Spearman correlation for large dataset

Question

I have two datasets (DataA and DataB) and I want to find the Spearman correlation between genes and also pull out the gene names (stored in first column of dataset) in R. I am using fread from read.table to read the file and cor.test to find Rho and p-value. The code works fine for a smaller data set of 10 obs, 10 variables. But, my actual data set is larger (DataA - 795 obj, 542 variables and DataB - 925 obs, 542 variables). When I try to run the code on my actual data, it is consuming a large amount of time (it has been 23 hrs since my code is running). Is there a way to optimize this code? Or is there a bug in the code?

library(data.table)
A.data <- fread("DataA.csv", header = TRUE, data.table = FALSE, stringsAsFactors = FALSE)
B.data <- fread("DataB.csv", header = TRUE, data.table = FALSE, stringsAsFactors = FALSE)

correlation.result <- data.frame()

## Computing Correlation

for (i in 1:nrow(A.data)) {
  for (j in 1:nrow(B.data)) {
       correln <- cor.test(as.numeric(A.data[i,2:ncol(A.data)]), as.numeric(B.data[j,2:ncol(B.data)]), method = "spearman", exact = FALSE)
       rho <- correln$estimate
       p.val <- correln$p.value
       Gene <- paste(A.data[i,1], B.data[j,1], sep="_", collapse=" ") # To pullout gene name pairwise
       comb.data <- data.frame(rho, p.val, Gene)
       correlation.result <- rbind(correlation.result,comb.data)
 } 
}

Answer 1

Your code looks fine, but rbind to progressively build and resize a data frame can be gluttonous in terms of memory and time, especially given the A-row x B-row times you are doing this operation, which is fine for very small datasets, but not often realistic for real-world data.

Instead, perhaps cat results to a text file, where results are written in tab-delimited columns. You can then read in that text file later on.

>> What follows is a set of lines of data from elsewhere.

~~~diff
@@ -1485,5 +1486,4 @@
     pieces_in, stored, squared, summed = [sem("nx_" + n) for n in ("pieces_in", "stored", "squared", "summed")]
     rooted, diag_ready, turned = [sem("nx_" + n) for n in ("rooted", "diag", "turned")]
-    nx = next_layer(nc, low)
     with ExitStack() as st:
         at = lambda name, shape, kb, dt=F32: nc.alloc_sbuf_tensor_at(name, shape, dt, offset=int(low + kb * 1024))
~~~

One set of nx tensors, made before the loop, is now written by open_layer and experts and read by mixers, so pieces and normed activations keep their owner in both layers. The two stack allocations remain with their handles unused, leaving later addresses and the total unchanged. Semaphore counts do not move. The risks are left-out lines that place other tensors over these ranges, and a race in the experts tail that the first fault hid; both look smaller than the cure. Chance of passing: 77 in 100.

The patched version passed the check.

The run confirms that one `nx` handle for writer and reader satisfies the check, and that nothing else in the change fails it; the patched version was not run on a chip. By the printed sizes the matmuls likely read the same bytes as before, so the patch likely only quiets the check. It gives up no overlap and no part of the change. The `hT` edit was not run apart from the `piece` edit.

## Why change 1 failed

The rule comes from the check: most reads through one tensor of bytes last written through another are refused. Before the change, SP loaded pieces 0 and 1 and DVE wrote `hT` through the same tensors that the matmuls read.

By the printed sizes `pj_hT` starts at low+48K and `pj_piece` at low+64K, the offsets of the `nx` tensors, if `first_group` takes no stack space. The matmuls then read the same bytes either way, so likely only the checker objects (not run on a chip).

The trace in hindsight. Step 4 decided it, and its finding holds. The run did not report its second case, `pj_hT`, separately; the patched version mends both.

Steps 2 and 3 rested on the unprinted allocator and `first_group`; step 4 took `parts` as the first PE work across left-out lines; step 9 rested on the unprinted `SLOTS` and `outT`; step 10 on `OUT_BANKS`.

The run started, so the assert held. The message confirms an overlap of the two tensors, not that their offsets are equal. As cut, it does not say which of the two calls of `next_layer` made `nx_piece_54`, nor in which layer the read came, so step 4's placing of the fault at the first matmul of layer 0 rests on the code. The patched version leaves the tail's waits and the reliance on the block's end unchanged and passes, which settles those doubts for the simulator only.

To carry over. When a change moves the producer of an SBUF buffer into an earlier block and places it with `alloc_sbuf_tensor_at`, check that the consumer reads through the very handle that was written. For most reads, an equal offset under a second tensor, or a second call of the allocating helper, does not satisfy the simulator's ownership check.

In addition to serializing or saving your results to text, which make them easier to work with in non-R contexts, you won't have to deal with R's memory allocation problems when running rbind repeatedly. You just write out the answer to a file and read it in later on, in one pass.

Another approach is to preallocate memory to a presized data frame, and then write to that allocated space.

You know the size of your inputs ahead of time, which makes this approach tenable. In this case, it looks like you are storing two floats and a string (rho, p.val, and Gene) and that you are going to store A-row x B-row number of them.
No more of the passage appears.